Problem description: In the listing below, a line holding "down by 3.2%." and a line holding "- the price" mark the range. Retype both exactly, with all lines between them.

Records supplied:
▬▬▬

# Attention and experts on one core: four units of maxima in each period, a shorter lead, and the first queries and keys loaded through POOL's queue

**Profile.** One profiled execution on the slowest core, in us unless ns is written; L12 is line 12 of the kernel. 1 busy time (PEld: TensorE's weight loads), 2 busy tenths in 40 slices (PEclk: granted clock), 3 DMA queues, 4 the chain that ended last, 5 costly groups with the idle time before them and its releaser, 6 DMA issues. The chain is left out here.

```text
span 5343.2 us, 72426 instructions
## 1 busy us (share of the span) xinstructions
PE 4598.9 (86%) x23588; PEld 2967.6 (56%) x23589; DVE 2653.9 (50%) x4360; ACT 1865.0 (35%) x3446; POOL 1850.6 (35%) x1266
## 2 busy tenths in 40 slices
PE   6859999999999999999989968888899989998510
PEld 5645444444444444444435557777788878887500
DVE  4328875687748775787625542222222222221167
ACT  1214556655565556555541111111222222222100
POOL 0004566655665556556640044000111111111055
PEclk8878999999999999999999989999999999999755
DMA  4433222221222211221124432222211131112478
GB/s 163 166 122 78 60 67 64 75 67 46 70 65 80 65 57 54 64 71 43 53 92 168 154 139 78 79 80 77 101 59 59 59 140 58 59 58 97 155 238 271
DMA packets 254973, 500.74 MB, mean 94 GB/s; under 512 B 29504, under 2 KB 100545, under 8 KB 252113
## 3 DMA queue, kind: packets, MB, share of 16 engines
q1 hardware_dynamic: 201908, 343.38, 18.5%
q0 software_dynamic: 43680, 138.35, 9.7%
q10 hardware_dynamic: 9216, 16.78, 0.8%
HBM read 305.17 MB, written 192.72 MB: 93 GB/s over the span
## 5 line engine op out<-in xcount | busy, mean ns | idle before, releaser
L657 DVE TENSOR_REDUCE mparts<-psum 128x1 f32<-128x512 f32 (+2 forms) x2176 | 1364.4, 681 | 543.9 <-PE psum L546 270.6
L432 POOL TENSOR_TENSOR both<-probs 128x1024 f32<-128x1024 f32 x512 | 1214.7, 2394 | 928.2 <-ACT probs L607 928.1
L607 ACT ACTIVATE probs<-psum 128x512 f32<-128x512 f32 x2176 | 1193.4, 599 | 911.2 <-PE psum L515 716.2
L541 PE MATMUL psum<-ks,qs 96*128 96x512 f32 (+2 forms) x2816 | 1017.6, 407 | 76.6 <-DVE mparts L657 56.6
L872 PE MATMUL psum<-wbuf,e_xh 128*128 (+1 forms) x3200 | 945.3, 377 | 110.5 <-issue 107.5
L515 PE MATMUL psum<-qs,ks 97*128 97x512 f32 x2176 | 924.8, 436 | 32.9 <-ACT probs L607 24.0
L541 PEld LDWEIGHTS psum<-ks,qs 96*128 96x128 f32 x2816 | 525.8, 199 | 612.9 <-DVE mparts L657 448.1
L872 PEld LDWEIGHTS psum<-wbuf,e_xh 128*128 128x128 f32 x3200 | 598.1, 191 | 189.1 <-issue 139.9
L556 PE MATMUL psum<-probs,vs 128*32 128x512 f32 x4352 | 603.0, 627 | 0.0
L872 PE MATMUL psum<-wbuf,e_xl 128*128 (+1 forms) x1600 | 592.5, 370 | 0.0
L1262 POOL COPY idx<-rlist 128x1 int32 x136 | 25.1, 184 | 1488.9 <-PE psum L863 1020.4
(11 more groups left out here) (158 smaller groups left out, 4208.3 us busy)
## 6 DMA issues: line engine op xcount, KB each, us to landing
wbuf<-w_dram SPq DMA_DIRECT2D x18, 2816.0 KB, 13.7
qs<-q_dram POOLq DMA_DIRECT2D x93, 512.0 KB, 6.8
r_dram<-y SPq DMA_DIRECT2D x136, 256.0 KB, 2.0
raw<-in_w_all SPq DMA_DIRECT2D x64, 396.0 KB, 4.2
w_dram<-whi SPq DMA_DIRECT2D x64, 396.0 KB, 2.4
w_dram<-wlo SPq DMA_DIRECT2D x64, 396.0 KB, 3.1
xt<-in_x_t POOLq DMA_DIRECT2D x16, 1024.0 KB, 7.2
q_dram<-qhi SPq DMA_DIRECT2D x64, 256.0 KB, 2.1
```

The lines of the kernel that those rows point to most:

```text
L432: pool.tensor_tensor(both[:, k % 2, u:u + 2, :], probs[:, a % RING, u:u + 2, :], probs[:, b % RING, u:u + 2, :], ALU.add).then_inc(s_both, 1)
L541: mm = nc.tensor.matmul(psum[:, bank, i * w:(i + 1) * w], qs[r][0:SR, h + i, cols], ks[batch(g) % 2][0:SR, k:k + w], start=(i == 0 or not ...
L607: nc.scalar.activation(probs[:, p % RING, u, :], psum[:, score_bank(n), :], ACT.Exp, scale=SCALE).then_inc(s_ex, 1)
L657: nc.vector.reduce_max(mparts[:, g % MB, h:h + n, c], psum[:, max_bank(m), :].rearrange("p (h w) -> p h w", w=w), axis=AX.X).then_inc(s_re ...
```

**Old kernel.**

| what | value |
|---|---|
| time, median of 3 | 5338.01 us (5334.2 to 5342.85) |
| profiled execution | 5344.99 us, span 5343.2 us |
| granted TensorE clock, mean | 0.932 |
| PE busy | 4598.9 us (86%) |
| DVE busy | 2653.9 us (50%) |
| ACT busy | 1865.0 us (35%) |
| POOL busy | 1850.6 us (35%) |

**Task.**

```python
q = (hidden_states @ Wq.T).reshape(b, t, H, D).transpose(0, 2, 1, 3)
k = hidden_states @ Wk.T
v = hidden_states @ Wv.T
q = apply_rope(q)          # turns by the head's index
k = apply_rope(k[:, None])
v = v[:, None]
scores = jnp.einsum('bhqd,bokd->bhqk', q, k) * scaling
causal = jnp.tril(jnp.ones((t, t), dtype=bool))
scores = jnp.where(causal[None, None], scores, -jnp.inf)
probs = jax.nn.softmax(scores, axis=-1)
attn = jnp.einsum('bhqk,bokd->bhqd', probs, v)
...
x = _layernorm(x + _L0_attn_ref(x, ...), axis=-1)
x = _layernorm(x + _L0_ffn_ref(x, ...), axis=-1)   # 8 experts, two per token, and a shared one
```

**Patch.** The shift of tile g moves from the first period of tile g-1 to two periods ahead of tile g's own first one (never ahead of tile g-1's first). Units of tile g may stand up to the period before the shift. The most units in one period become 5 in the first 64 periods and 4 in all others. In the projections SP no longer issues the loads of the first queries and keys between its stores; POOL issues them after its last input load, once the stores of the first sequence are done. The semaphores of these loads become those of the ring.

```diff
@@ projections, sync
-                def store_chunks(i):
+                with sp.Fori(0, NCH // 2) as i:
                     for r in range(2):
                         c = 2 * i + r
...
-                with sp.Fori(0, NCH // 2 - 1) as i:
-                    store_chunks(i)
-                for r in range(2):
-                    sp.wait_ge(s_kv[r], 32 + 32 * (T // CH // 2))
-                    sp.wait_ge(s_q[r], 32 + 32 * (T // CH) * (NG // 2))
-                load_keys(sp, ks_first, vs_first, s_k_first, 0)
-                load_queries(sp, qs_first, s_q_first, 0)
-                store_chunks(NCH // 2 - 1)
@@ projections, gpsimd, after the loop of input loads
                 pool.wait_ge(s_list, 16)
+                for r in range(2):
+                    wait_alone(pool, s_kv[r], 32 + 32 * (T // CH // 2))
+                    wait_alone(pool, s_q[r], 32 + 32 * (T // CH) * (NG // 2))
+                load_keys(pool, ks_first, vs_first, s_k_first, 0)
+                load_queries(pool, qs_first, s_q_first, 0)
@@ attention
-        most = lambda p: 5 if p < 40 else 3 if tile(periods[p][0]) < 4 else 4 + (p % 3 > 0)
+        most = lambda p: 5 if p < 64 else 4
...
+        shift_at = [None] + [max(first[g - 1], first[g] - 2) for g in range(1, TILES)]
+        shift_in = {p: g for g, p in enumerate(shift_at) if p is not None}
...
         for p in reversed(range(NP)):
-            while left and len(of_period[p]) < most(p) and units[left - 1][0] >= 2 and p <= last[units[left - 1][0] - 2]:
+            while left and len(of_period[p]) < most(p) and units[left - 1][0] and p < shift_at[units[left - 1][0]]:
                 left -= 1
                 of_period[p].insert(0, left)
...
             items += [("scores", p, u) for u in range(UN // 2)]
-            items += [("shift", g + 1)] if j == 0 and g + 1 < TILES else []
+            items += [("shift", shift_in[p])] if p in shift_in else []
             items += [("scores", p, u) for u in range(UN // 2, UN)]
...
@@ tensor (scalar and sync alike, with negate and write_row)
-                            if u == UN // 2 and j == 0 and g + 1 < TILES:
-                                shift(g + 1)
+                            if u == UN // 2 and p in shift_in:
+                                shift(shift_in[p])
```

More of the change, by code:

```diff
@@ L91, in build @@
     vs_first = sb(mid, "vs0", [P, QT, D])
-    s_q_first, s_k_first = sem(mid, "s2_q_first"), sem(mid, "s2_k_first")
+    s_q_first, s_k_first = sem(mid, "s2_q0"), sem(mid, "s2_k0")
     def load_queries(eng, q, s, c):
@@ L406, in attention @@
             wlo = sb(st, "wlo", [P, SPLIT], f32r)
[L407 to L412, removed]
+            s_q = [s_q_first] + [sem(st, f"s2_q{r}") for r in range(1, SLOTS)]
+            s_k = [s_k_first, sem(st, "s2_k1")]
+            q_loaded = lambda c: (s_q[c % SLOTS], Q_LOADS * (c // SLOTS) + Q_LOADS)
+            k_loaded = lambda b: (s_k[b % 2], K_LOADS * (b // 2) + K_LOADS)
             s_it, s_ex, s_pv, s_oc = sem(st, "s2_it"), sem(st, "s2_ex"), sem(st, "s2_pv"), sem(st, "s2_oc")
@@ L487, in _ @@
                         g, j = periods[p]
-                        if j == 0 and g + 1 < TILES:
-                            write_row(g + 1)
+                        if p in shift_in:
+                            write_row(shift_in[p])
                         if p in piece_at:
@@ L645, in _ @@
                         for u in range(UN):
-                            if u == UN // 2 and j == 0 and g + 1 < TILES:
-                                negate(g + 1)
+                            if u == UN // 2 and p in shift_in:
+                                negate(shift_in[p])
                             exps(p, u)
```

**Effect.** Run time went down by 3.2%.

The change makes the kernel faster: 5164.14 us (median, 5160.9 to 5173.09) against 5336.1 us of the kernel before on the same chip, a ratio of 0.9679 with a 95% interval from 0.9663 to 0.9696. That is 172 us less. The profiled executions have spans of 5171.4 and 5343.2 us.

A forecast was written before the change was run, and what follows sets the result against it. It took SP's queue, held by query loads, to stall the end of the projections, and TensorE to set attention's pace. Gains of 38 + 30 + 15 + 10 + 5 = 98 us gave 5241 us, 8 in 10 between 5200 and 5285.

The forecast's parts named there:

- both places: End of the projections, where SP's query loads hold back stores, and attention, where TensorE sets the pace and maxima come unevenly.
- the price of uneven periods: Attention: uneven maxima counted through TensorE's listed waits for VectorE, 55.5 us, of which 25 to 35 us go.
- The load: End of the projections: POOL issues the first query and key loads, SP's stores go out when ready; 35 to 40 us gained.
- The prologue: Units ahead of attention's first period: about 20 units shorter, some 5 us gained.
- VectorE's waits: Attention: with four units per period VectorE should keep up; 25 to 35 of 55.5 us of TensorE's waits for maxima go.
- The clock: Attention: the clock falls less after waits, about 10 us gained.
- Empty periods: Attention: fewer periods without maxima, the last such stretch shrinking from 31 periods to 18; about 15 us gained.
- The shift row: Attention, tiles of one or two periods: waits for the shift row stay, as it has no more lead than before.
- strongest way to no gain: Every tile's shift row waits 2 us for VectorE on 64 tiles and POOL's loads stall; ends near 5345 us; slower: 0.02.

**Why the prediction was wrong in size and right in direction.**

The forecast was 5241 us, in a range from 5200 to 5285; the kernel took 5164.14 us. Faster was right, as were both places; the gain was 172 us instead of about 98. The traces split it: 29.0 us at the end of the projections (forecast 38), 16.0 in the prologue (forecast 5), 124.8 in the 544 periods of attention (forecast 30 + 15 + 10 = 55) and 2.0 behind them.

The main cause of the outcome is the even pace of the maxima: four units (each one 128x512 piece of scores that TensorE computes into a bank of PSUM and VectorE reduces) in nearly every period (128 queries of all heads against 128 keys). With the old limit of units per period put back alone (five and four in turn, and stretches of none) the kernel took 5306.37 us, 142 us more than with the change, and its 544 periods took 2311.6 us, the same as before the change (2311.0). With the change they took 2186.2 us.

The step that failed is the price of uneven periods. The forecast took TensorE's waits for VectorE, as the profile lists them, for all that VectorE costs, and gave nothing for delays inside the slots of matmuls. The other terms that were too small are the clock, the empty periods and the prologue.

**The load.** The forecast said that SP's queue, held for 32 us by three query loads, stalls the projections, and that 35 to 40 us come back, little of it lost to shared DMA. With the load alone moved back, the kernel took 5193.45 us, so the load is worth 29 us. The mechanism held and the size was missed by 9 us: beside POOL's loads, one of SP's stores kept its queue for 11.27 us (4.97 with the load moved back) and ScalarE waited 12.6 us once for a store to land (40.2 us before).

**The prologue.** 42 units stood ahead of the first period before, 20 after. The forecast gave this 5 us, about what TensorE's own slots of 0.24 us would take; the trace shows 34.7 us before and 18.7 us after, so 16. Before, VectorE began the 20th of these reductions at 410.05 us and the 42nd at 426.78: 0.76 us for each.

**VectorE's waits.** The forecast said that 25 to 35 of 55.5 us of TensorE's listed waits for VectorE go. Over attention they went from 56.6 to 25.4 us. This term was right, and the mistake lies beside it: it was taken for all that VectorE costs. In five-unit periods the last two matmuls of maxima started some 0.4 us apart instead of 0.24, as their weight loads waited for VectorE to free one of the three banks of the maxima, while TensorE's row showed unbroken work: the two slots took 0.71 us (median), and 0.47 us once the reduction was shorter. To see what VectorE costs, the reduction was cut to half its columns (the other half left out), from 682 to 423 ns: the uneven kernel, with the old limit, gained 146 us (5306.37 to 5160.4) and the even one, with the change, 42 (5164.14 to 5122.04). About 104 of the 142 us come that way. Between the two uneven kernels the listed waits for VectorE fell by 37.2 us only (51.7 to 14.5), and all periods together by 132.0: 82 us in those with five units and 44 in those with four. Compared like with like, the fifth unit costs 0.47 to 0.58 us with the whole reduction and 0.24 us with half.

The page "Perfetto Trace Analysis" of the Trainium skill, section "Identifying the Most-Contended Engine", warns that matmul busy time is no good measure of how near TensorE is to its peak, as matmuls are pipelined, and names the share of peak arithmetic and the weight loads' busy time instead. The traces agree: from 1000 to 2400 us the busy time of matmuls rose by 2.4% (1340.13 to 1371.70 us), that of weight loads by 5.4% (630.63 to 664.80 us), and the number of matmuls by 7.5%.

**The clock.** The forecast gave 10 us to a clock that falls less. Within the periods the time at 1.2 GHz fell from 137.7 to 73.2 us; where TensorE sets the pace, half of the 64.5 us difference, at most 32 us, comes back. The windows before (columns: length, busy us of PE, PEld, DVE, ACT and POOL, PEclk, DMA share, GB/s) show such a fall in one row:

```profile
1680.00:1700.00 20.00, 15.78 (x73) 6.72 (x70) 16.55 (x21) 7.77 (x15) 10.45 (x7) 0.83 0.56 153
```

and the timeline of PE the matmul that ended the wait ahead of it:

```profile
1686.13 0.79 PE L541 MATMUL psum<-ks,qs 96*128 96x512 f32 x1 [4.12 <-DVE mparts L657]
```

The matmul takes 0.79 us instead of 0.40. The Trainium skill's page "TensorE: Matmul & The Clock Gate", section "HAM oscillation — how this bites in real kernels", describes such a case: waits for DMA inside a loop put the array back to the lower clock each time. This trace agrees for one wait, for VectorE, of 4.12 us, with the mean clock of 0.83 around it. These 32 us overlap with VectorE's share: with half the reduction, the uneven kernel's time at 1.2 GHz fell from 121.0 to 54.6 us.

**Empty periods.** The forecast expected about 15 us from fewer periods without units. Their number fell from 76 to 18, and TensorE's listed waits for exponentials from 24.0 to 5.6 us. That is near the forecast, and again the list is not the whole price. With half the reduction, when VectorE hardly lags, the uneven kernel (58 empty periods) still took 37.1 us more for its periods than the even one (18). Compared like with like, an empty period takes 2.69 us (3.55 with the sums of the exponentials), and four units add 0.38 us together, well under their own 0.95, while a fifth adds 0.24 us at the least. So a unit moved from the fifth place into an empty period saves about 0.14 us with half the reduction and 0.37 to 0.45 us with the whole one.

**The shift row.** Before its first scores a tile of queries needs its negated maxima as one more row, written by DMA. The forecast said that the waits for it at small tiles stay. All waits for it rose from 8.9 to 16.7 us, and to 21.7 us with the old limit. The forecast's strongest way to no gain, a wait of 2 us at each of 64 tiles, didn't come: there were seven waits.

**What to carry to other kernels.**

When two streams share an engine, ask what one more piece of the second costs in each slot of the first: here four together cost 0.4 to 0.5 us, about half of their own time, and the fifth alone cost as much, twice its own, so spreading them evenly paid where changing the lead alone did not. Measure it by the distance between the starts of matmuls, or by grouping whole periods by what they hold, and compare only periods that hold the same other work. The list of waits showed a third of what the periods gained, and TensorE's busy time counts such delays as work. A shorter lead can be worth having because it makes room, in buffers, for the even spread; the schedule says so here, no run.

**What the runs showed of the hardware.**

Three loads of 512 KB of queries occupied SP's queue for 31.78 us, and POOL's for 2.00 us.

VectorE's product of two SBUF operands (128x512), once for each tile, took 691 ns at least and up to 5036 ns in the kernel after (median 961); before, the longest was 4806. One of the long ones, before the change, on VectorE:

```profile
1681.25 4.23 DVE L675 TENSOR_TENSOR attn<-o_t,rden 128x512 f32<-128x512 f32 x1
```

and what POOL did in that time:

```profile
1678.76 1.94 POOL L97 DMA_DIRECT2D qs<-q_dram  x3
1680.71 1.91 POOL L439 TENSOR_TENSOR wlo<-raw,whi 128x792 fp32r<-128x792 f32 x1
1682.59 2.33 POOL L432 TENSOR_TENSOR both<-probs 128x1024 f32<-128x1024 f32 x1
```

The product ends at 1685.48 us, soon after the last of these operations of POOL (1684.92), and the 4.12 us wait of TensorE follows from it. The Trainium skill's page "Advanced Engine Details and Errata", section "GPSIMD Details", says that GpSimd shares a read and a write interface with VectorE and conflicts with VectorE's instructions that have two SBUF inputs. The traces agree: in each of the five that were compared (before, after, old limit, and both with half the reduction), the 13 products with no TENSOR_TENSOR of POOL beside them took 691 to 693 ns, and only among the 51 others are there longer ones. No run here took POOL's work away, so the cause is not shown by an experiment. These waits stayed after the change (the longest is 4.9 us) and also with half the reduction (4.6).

▬▬▬

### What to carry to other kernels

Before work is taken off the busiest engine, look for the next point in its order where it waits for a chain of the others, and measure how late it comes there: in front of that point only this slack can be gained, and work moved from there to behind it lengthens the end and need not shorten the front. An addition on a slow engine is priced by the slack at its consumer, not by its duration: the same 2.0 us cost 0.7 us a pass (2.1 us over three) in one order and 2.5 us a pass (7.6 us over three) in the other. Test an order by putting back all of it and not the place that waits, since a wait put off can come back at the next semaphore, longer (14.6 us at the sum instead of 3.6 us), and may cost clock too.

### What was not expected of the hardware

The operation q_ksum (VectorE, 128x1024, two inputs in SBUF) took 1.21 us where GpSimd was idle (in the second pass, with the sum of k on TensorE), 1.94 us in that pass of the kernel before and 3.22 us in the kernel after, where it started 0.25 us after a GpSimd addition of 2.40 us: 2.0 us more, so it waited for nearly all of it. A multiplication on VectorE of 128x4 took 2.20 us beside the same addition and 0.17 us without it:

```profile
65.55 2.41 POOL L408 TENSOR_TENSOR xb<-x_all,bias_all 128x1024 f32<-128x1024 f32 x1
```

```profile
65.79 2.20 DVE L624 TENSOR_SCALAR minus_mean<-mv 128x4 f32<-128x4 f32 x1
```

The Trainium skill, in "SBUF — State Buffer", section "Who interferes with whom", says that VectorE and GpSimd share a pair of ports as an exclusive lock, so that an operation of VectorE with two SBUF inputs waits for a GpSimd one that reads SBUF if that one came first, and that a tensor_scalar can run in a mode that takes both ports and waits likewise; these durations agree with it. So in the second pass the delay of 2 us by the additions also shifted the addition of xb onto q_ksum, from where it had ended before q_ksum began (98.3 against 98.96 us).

▬▬▬

Result for this exercise:
**Effect.** Run time went down by 3.2%.

The change makes the kernel faster: 5164.14 us (median, 5160.9 to 5173.09) against 5336.1 us of the kernel before on the same chip, a ratio of 0.9679 with a 95% interval from 0.9663 to 0.9696. That is 172 us less. The profiled executions have spans of 5171.4 and 5343.2 us.

A forecast was written before the change was run, and what follows sets the result against it. It took SP's queue, held by query loads, to stall the end of the projections, and TensorE to set attention's pace. Gains of 38 + 30 + 15 + 10 + 5 = 98 us gave 5241 us, 8 in 10 between 5200 and 5285.

The forecast's parts named there:

- both places: End of the projections, where SP's query loads hold back stores, and attention, where TensorE sets the pace and maxima come unevenly.
- the price of uneven periods: Attention: uneven maxima counted through TensorE's listed waits for VectorE, 55.5 us, of which 25 to 35 us go.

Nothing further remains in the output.